Pigs typically develop antibodies to CSF during the third week of infection, with the antibodies persisting in the surviving animal for years, or even for life [18]. Hence, CSF diagnosis in the early stages of infection should be achieved, preferably through detection of the viral antigen. The LFA device that we have developed can be used in field conditions to screen for viral antigen, with positive samples being confirmed using conventional virus isolation techniques. While the LFA device’s sensitivity and specificity can be improved further, it can still be used as an initial on-the-farm screening test. The LFA device is easy to use, and in our study the results could be read in 10 min without the need for any specialized equipment, factors which make this device suitable for field conditions.

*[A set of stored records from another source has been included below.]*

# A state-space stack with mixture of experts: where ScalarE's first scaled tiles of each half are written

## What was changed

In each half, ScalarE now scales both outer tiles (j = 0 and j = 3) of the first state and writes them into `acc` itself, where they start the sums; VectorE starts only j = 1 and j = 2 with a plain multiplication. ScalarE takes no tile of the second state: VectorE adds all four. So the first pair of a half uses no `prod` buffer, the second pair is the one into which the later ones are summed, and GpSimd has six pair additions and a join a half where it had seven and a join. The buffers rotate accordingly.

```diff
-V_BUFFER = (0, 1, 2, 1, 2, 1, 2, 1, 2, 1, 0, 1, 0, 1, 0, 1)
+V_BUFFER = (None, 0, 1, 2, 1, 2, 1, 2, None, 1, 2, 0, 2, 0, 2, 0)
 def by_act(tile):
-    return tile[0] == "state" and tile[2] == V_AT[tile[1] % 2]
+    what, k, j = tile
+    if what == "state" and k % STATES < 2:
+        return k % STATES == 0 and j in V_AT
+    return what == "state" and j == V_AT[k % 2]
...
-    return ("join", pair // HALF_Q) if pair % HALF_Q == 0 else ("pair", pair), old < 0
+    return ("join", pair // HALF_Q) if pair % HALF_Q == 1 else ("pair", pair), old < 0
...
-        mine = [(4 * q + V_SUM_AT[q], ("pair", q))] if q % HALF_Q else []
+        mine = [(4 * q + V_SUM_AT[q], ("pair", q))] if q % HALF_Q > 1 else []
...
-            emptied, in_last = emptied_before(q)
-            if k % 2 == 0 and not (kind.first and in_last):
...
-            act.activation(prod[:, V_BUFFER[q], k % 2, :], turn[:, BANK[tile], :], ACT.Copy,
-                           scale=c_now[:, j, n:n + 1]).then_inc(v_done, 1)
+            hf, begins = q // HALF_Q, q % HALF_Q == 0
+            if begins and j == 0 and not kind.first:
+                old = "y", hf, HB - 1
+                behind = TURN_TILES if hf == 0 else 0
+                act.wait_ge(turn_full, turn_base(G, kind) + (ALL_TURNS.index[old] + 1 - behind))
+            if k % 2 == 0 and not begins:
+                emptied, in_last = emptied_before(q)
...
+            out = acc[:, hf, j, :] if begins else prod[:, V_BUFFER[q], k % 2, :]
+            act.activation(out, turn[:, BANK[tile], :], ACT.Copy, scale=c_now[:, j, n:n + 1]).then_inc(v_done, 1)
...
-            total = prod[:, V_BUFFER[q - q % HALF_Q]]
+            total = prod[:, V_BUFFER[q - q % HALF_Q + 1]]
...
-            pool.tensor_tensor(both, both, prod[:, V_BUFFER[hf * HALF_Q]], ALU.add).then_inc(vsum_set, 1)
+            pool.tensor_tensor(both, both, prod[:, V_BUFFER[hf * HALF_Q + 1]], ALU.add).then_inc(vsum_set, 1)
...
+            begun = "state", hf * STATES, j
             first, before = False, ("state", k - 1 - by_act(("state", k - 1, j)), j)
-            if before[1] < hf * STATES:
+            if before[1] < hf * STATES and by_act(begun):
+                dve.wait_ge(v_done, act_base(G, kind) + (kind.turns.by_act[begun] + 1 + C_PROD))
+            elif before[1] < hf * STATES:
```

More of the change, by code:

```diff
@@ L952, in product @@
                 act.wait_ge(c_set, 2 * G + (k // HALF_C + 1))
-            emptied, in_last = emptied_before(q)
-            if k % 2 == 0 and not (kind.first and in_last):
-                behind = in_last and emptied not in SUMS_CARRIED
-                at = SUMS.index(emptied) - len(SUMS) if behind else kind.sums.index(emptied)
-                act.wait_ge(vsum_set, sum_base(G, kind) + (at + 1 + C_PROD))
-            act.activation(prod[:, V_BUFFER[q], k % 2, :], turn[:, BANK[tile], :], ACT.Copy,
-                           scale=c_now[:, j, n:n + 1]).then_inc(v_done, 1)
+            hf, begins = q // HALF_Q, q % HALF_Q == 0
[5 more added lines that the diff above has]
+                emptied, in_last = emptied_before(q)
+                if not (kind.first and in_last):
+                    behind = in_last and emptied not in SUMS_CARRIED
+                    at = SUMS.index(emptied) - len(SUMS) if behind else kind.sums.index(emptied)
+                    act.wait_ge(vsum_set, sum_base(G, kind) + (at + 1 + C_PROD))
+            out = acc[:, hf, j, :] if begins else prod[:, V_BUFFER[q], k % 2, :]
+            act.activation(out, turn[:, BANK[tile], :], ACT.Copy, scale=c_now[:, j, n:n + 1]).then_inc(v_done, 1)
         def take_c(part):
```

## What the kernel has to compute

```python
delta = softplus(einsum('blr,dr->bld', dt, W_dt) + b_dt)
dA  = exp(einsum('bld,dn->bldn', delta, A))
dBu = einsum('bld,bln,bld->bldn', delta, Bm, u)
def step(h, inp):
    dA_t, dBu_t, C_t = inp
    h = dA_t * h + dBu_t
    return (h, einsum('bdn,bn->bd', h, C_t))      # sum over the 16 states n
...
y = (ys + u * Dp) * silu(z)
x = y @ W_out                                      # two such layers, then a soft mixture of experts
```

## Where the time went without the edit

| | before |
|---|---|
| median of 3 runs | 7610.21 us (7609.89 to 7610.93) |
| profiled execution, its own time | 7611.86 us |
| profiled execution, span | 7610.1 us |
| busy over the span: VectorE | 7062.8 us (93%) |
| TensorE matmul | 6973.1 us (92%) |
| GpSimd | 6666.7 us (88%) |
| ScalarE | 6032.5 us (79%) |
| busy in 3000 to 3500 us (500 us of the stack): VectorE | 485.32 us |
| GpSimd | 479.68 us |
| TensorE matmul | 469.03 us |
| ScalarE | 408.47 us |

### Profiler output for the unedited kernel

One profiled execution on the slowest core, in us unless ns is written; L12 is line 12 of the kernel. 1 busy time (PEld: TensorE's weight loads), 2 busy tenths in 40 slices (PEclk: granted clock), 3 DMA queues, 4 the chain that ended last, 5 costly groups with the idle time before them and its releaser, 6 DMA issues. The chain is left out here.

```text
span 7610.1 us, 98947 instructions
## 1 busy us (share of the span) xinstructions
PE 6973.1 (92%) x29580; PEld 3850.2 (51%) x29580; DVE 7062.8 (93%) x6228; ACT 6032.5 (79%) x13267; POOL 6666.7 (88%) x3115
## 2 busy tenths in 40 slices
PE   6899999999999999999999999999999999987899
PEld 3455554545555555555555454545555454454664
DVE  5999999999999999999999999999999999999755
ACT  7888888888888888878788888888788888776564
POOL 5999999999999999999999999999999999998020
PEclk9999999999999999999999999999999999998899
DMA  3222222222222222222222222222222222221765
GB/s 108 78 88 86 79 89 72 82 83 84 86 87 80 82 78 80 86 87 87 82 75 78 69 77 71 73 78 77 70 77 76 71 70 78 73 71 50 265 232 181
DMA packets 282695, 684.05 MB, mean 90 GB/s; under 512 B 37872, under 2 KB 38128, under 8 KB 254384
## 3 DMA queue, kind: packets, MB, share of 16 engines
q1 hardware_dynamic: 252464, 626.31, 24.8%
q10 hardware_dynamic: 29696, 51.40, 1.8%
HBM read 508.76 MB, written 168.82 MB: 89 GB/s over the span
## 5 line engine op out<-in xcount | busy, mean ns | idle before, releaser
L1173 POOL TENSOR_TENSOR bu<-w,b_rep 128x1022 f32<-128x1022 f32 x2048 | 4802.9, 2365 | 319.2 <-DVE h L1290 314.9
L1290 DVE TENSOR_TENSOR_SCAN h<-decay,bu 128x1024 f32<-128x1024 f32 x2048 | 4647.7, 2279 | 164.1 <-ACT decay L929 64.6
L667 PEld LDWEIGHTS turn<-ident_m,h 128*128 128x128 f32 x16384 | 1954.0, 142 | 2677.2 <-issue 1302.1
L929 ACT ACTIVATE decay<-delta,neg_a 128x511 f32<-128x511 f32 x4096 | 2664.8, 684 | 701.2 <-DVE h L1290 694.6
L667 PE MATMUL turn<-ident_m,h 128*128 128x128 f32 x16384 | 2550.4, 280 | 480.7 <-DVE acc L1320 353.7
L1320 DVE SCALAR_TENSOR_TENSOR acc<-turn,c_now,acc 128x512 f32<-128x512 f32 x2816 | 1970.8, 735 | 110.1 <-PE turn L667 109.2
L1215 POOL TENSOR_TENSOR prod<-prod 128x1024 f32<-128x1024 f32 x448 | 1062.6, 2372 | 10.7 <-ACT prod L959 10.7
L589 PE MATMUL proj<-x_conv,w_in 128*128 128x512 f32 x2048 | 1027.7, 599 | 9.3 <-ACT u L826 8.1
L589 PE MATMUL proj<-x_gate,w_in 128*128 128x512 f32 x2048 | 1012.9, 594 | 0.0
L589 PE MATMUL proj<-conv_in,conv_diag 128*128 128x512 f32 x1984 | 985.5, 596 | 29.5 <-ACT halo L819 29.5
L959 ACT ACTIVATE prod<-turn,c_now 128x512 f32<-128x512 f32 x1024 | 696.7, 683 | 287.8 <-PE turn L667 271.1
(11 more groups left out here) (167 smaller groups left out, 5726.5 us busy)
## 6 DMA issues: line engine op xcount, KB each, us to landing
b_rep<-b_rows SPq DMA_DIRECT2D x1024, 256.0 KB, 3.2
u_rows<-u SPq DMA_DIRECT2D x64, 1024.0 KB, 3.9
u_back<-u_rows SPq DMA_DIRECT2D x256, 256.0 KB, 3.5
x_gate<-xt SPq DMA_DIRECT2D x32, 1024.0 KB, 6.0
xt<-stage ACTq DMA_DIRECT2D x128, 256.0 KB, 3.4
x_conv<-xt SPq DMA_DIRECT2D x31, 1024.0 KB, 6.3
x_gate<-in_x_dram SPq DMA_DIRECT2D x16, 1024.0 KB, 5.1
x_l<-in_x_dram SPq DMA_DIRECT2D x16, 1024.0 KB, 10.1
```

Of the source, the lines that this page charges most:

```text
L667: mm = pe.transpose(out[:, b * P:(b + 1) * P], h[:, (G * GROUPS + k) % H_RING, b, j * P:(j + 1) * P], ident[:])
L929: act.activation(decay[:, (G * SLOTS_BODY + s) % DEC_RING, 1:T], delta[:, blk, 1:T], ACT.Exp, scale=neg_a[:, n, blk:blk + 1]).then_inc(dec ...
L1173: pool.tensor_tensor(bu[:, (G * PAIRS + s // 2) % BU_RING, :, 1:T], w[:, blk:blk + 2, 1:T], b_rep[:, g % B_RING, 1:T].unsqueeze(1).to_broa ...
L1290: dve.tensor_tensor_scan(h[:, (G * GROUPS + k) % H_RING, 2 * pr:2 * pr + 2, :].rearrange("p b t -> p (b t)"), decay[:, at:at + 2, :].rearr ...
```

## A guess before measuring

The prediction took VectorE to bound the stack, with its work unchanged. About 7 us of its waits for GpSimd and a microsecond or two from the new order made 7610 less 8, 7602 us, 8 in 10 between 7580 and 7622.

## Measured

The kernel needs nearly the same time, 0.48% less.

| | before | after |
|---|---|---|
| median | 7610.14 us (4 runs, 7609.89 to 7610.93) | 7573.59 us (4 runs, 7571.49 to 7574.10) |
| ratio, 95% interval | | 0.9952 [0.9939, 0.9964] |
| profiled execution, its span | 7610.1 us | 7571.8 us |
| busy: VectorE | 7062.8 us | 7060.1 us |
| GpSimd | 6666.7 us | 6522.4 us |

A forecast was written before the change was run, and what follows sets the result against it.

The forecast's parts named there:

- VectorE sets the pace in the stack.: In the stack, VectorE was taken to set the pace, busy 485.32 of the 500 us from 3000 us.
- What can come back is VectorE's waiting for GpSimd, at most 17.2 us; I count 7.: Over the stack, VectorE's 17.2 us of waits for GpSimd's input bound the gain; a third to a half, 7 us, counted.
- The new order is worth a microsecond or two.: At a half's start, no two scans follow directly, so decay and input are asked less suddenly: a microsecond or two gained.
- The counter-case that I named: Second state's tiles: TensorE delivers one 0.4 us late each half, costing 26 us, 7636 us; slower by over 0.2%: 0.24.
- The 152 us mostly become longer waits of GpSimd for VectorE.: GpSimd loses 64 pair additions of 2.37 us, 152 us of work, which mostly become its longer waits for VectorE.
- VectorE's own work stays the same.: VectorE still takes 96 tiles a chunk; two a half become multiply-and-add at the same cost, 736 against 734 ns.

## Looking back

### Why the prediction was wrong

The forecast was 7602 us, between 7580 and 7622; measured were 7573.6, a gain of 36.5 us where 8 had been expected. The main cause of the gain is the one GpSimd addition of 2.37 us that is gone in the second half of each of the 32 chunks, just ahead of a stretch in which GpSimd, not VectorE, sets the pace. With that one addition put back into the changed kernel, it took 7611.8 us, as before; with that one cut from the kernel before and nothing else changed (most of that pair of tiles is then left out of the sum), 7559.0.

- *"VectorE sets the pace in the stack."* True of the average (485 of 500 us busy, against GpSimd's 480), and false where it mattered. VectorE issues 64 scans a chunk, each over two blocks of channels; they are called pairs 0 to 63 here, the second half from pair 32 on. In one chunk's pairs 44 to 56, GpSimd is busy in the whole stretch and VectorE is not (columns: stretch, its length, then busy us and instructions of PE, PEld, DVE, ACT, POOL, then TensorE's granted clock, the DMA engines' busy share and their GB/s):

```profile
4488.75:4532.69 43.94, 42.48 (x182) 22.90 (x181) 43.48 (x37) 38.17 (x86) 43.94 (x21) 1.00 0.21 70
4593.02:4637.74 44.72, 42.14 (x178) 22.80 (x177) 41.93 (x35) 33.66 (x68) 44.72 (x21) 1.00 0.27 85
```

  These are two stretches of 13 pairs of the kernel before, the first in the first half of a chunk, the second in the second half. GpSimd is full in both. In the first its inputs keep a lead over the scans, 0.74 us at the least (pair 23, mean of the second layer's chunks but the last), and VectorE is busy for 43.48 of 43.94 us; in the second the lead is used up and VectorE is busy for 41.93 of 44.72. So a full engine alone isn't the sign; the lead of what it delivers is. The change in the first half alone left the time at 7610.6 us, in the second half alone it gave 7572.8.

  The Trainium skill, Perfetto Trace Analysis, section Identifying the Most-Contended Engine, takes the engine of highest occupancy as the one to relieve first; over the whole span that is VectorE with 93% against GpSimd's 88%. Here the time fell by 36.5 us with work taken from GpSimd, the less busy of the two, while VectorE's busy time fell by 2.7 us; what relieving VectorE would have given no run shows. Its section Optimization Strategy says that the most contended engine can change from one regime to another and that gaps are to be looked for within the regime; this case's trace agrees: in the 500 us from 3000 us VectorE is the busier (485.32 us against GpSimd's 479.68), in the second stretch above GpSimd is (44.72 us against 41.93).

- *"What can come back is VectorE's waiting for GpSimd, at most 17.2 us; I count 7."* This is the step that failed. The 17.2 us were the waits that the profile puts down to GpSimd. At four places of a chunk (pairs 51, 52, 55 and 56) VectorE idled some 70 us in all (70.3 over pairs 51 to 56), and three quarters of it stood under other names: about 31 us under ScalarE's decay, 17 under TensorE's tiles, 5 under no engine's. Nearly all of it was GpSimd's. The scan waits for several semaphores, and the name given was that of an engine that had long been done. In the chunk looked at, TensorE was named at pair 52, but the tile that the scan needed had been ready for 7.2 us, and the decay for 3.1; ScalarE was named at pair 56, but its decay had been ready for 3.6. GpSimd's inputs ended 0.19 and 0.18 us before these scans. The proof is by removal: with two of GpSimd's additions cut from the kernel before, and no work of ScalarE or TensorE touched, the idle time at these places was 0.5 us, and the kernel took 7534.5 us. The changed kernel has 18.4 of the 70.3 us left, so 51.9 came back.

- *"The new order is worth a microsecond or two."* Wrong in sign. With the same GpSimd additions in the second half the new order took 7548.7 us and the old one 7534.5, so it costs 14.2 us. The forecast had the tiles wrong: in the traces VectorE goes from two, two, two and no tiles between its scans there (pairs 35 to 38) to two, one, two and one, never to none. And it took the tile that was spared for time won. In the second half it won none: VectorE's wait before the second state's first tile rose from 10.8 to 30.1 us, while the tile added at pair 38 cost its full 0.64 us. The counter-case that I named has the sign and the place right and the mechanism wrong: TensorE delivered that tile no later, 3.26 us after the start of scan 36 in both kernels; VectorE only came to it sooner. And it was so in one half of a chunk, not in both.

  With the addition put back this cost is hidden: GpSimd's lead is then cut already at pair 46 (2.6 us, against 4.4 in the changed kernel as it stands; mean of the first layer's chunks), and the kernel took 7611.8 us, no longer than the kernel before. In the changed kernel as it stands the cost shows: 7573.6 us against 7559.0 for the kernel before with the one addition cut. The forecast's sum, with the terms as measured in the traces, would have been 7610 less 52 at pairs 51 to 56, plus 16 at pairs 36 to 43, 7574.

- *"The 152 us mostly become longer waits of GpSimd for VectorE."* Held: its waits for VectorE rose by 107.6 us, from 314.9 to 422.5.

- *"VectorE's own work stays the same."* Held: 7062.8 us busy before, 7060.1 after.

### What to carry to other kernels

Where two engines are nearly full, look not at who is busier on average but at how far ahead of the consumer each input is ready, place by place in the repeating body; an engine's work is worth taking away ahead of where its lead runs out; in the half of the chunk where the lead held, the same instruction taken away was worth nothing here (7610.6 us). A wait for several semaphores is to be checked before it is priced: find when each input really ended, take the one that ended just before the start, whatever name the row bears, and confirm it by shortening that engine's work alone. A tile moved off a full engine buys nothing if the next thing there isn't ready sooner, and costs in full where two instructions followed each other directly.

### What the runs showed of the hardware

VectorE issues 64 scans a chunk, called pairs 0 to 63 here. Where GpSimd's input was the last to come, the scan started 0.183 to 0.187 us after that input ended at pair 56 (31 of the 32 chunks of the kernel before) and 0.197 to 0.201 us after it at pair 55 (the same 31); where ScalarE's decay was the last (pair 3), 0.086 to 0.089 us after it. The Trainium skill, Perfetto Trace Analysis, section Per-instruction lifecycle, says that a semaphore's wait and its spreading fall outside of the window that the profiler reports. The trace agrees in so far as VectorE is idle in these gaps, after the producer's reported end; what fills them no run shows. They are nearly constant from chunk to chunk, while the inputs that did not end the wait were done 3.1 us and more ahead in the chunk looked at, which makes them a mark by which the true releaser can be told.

We have examined the ability of the LFA to detect CSFV using various ante-mortem samples such as nasal secretions, whole blood and plasma, and post-mortem samples including tonsils, kidney, liver, spleen and lymph nodes to assess the efficiency of the assay with both types of sample. However, the number of ante-mortem samples tested was limited compared to the number of post-mortem samples. It is worth noting that the clinical picture of CSFV can be different, depending on several factors including the age of the pigs. Hence, further in-depth studies involving experimental challenge of pigs to evaluate the amount of virus present in ante-mortem samples is required to establish the most appropriate sample and stage of infection for this assay.

There are several aspects that can be looked into for improving the sensitivity of the LFA device. These include flow properties of the analytical membrane, absorptive capacity of the distal sink, the time the sample spends with the detection analyte in the release pad before coming into contact with the nitrocellulose membrane, the amount of capture antibodies applied to the membrane, pretreatment of the sample pad, and the quality of antibodies used [19]. Further standardization of the test module addressing these aspects could help in increasing the sensitivity of the assay and improving the results.

In summary, we report the development of a simple and reliable immuno-chromatographic LFA for on-the-farm detection of CSFV. This test offers several advantages over the conventional diagnostic tests in that it is cheap, rapid, convenient to use, and is expected to have a good shelf life. This test can serve as a preliminary screening device for the diagnosis of CSF under field conditions, followed by confirmation with conventional laboratory tests. We believe that this assay would be extremely helpful in the diagnosis of CSFV in resource poor and rural pig producing parts of the world.